All of the procedures described in Example 1 were repeated except that 2-methoxyethanol was used as solvent instead of 2- (2-methoxyethoxy) ethanol. Yield: 21.8 g, m.p. 319-324 ° C, yield: 86.1%. 55

Example 15

All of the procedures described in Example 14 were followed except that the second reaction step was replaced by sodium hydroxide.

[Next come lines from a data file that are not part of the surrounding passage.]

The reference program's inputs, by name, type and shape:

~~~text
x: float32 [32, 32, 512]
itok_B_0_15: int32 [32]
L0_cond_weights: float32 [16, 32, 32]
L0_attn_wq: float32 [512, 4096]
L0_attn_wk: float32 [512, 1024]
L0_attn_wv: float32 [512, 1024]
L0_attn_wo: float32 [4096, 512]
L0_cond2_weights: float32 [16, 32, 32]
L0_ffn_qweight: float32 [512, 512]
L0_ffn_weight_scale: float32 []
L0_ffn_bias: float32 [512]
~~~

Stirring was performed in the presence of 10.6 g (0.10 mol) of sodium carbonate at 110 ° C for 3 hours. Weight: 20 g, m.p.

327-329 ° C, lysam: 79%.

Example 16

The procedure of Example 1 was repeated except that the first reaction step was carried out in the presence of potassium hydroxide (2.8 g, 0.05 mol) at 110 ° C for one hour in place of potassium carbonate. Weight: 19.8 g, m.p.

328-330 ° C, yield 78%.

Claims (4)

PATENT CLAIMS A process for the preparation of 2,4,7-triamino-6-phenylpteridine VII of formula VII by heating the guanidine salt of isonitrose-malonic acid dinitrile V in an organic solvent in the presence of an inorganic base such as potassium carbonate as a catalyst. and the resulting 2,4,6-triamino-5-nitrosopyrimidine of formula IV in an ether-alcohol, alcohol-type or amide-type solvent in the presence of an inorganic base such as potassium hydroxide as catalyst, By reacting with 0 molar equivalents of benzyl cyanide and isolating and, if desired, purifying the resulting compound of formula VII, wherein the two reaction steps are carried out at a temperature of 70 ° C to 120 ° C in the same reaction mixture without isolation of intermediate IV; the catalyst used is an alkali metal hydroxide and / or carbonate. The process according to claim 1, wherein the solvent is 2-methoxyethanol, 2-ethoxyethanol, 2- (2-methoxyethoxy) ethanol, benzyl alcohol, 1,2-propylene glycol, 1-methyl-2-pyrrolidone or dimethylformamide is used. The process according to claim 1 or 2, characterized in that the first reaction step comprises 0.1-1.0 molar equivalents of sodium hydroxide, potassium hydroxide, sodium hydroxide, based on the guanidine salt V of the isonitrose-malonic acid dinitrile. in the presence of carbonate or potassium carbonate at a temperature of 80 ° C to 120 ° C. 4. Process according to any one of claims 1 to 3, characterized in that the second reaction step is in the presence of 0.5 to 1.5 molar equivalents of the salt of formula V in the presence of 70 ° C to 110 ° C in the presence of sodium hydroxide, potassium hydroxide, sodium carbonate or potassium carbonate. temperature.